┌─ EXTRACTED RECORDS
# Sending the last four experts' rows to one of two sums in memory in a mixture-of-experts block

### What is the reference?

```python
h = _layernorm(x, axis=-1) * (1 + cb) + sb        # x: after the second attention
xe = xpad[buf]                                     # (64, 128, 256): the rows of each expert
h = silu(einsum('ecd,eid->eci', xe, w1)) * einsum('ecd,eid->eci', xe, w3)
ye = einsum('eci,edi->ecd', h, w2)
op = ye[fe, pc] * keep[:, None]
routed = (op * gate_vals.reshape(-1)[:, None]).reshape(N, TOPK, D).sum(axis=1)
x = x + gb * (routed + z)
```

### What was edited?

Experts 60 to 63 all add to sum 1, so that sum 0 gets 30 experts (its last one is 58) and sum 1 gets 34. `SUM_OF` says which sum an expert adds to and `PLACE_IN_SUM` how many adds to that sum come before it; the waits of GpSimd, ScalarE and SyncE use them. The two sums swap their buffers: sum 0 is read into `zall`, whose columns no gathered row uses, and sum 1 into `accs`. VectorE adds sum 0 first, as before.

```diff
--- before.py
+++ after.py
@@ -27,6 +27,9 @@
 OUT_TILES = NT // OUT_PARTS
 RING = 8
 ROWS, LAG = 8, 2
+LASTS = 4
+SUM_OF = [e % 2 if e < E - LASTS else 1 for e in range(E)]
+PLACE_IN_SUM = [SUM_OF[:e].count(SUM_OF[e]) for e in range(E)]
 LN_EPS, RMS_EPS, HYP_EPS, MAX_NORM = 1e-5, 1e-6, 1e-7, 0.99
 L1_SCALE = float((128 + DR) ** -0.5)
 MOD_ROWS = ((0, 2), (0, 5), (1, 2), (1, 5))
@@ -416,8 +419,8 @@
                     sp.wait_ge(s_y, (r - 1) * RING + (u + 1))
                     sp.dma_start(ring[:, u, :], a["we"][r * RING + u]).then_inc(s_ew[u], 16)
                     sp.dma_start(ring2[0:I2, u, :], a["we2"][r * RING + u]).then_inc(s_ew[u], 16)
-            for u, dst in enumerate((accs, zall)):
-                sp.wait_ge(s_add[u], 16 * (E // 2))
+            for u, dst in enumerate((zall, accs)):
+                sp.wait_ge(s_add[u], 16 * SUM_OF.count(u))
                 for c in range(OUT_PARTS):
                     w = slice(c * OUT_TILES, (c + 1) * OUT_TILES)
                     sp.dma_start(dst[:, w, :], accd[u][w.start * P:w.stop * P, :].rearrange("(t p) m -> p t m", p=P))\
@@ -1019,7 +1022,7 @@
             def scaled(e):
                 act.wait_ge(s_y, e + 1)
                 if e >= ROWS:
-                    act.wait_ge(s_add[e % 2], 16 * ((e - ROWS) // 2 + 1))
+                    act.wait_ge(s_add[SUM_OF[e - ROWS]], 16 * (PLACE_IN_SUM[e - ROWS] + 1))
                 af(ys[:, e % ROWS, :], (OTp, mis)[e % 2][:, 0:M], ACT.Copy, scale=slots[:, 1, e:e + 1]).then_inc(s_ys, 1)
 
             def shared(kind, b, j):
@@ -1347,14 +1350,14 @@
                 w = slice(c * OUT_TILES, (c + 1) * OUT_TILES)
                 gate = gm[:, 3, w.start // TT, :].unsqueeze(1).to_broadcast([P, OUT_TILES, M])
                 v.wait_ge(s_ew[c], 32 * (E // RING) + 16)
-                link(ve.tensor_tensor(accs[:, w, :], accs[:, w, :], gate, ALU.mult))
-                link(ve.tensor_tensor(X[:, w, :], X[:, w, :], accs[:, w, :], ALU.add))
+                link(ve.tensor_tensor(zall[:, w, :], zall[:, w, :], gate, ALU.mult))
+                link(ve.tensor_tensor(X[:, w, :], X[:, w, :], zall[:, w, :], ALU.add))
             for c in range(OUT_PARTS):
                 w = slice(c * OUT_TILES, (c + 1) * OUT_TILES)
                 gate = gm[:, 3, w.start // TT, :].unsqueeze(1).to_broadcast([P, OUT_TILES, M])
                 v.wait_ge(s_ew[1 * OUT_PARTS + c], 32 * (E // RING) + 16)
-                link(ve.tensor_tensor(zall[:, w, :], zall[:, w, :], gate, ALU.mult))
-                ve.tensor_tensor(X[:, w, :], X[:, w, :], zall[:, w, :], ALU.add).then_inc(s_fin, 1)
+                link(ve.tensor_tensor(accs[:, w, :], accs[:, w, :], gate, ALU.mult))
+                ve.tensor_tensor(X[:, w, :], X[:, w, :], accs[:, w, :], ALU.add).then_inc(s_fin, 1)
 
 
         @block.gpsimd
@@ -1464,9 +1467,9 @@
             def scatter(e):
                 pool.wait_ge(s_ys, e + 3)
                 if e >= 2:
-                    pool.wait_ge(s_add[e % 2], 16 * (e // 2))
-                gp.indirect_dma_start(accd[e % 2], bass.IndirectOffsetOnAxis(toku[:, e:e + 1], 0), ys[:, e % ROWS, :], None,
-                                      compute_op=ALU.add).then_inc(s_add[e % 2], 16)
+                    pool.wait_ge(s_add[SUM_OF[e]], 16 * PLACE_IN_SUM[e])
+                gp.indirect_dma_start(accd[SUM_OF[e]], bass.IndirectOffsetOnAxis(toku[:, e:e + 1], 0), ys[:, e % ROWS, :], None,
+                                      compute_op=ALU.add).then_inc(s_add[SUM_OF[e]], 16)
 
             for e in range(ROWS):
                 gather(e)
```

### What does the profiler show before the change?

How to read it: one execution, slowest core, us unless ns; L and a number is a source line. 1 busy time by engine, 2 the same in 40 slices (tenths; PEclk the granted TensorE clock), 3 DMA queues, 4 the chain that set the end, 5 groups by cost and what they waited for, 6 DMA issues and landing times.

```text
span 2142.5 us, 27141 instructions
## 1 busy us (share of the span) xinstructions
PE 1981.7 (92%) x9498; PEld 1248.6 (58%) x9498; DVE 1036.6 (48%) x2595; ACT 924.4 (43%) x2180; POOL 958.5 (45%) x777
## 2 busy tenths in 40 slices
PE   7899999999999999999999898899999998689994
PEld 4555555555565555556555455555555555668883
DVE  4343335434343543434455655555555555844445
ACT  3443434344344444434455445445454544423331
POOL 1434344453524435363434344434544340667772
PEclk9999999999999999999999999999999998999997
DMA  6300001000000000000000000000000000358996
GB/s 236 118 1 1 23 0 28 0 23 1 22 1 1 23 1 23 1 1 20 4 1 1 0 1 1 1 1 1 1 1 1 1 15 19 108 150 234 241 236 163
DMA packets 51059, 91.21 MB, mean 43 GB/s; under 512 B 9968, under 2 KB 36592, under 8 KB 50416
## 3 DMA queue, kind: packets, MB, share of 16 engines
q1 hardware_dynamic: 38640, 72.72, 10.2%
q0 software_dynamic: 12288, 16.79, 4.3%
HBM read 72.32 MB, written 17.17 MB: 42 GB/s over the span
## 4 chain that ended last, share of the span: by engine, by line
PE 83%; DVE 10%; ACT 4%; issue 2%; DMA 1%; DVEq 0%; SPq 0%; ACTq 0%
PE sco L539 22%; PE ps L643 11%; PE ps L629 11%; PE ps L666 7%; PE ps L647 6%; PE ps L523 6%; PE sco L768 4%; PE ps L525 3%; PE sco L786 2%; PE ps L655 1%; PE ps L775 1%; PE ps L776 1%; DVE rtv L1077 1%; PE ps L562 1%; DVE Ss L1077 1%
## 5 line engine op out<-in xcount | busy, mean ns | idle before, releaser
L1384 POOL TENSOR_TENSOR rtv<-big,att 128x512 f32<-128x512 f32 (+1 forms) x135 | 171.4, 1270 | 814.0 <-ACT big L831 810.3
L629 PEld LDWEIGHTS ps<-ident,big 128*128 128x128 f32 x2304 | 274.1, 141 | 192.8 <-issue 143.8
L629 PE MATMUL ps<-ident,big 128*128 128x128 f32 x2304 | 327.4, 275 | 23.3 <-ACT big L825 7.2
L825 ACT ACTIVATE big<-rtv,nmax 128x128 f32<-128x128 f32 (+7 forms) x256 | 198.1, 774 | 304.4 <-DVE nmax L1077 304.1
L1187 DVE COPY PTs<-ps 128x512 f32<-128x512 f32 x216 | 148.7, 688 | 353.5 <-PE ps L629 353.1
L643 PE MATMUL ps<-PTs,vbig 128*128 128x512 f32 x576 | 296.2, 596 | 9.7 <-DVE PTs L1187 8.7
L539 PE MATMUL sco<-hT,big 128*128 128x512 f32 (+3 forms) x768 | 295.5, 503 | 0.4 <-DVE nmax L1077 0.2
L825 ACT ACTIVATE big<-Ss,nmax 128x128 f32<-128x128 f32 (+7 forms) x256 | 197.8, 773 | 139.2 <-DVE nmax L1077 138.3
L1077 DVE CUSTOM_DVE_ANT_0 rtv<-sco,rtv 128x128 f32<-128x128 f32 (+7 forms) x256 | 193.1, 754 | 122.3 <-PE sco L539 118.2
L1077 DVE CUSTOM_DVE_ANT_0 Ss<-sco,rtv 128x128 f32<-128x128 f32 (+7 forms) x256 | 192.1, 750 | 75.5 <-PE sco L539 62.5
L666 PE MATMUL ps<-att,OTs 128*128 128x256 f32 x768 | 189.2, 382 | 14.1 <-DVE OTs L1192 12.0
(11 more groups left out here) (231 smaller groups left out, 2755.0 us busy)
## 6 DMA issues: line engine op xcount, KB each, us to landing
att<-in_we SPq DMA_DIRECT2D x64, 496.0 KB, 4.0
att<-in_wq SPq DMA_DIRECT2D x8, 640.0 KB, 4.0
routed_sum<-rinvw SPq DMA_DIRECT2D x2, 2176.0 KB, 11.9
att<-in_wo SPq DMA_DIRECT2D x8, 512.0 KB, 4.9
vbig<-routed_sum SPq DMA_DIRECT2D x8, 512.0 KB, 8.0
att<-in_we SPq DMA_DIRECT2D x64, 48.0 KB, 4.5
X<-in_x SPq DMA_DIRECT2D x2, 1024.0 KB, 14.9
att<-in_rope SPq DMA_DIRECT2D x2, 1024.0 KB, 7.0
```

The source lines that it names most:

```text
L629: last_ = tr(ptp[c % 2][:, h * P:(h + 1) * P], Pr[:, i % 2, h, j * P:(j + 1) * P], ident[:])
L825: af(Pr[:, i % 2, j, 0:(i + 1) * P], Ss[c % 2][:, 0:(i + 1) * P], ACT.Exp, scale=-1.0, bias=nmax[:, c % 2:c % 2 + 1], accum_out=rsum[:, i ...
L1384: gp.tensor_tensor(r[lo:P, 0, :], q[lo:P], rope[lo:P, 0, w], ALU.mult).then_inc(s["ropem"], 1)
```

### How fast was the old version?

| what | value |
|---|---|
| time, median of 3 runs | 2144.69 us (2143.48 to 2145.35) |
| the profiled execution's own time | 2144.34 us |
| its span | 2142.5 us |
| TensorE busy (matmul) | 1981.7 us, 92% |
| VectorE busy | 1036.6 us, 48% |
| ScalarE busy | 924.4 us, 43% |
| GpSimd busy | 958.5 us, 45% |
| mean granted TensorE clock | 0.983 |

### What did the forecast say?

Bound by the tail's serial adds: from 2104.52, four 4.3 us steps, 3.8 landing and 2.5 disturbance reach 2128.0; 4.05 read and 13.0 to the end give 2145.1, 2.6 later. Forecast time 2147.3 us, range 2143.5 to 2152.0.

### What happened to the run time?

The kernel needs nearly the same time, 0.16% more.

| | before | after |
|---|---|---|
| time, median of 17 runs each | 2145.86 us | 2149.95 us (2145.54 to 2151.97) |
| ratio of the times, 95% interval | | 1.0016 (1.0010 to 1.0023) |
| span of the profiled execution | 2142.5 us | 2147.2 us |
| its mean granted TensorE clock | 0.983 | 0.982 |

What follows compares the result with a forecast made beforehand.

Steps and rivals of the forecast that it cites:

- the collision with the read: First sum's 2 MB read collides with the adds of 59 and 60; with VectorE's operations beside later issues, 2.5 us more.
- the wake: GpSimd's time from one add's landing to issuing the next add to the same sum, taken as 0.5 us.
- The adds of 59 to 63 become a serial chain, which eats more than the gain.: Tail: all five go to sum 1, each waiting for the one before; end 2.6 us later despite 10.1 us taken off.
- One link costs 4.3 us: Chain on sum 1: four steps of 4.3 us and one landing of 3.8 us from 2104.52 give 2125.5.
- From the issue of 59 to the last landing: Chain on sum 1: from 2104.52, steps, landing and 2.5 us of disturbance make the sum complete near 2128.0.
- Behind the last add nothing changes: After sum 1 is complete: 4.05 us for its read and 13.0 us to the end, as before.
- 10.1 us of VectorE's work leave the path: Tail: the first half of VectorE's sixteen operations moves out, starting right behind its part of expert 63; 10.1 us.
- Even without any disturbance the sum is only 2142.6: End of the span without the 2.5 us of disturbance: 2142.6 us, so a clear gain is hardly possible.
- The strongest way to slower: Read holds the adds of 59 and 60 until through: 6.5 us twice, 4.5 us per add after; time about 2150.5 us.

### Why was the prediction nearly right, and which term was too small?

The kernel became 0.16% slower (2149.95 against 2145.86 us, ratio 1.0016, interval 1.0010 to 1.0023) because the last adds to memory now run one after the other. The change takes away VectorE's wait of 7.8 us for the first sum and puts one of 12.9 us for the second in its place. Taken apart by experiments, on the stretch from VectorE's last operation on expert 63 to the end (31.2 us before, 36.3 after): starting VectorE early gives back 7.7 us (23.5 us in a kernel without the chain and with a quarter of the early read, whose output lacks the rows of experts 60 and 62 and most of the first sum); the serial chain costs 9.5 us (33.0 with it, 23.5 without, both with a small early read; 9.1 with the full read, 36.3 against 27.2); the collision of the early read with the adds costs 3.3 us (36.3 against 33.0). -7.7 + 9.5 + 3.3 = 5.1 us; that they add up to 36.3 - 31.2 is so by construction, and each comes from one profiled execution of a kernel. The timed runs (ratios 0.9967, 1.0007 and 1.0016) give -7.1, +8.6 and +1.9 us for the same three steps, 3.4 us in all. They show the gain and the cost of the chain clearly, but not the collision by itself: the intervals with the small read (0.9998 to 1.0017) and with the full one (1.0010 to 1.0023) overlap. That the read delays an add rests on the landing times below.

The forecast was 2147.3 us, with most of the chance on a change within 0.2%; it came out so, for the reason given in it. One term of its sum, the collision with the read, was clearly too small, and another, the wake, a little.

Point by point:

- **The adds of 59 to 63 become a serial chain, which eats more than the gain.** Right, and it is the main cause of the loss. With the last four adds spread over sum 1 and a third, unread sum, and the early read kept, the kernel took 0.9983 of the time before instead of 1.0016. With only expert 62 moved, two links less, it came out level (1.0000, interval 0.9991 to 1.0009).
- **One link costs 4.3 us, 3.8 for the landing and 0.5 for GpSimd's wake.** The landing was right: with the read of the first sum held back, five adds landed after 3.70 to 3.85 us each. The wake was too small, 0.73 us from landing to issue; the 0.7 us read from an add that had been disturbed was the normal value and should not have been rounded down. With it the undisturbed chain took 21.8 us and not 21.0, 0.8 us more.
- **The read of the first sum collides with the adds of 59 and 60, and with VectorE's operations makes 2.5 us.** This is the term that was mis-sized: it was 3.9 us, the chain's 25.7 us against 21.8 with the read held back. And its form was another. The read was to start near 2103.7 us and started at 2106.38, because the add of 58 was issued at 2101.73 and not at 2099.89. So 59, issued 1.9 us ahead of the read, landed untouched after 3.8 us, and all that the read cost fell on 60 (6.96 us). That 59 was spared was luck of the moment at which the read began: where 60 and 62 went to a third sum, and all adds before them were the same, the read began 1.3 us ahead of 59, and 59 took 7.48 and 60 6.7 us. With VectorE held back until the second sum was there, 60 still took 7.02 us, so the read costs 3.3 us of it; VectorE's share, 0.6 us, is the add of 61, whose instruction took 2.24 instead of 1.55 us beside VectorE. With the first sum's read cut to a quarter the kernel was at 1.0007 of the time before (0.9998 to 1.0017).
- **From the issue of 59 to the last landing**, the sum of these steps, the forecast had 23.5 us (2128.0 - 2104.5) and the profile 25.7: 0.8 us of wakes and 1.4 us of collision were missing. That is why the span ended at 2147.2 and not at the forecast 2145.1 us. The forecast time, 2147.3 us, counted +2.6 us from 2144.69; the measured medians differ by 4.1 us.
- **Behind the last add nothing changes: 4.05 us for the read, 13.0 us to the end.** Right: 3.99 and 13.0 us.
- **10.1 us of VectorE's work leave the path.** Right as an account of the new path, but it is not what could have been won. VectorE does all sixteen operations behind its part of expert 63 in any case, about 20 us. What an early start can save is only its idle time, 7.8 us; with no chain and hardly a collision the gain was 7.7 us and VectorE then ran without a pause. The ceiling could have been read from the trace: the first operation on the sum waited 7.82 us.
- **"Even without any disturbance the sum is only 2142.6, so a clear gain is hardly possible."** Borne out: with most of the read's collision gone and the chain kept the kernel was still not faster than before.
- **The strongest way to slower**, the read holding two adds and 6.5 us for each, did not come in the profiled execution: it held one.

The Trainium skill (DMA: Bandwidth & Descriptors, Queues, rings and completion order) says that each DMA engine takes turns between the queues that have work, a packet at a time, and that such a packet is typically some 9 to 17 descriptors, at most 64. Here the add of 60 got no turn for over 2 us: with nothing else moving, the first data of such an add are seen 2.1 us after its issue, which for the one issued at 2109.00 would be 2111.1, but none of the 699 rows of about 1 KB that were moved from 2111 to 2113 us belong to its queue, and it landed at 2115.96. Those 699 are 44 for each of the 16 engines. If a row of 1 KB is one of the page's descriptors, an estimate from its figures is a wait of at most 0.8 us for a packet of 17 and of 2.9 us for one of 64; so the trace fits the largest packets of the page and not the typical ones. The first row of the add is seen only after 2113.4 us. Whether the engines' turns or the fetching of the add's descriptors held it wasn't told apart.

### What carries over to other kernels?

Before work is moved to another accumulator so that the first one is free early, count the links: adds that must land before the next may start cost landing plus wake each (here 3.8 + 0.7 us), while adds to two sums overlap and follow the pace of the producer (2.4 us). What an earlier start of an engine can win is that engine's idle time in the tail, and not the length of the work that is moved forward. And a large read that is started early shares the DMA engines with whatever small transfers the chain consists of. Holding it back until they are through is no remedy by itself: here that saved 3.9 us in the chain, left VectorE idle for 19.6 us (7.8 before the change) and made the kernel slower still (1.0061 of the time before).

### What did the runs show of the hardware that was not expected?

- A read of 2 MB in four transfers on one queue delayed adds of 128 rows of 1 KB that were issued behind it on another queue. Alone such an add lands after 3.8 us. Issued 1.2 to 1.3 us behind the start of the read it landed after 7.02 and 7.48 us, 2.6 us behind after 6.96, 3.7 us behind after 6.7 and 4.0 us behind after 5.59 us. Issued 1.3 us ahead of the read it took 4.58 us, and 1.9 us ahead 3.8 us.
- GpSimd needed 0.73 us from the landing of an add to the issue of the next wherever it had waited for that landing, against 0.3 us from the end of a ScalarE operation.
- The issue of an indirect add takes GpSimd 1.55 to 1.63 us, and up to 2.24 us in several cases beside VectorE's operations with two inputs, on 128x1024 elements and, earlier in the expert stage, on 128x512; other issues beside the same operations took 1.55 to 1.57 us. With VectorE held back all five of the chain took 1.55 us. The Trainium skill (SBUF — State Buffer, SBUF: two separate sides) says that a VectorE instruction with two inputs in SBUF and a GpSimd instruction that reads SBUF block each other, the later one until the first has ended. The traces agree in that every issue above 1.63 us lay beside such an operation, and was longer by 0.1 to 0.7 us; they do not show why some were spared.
└─
Pull each line that includes the word "xcount" out of the material above.

** ANSWER FOR THE TASK **
## 5 line engine op out<-in xcount | busy, mean ns | idle before, releaser
## 6 DMA issues: line engine op xcount, KB each, us to landing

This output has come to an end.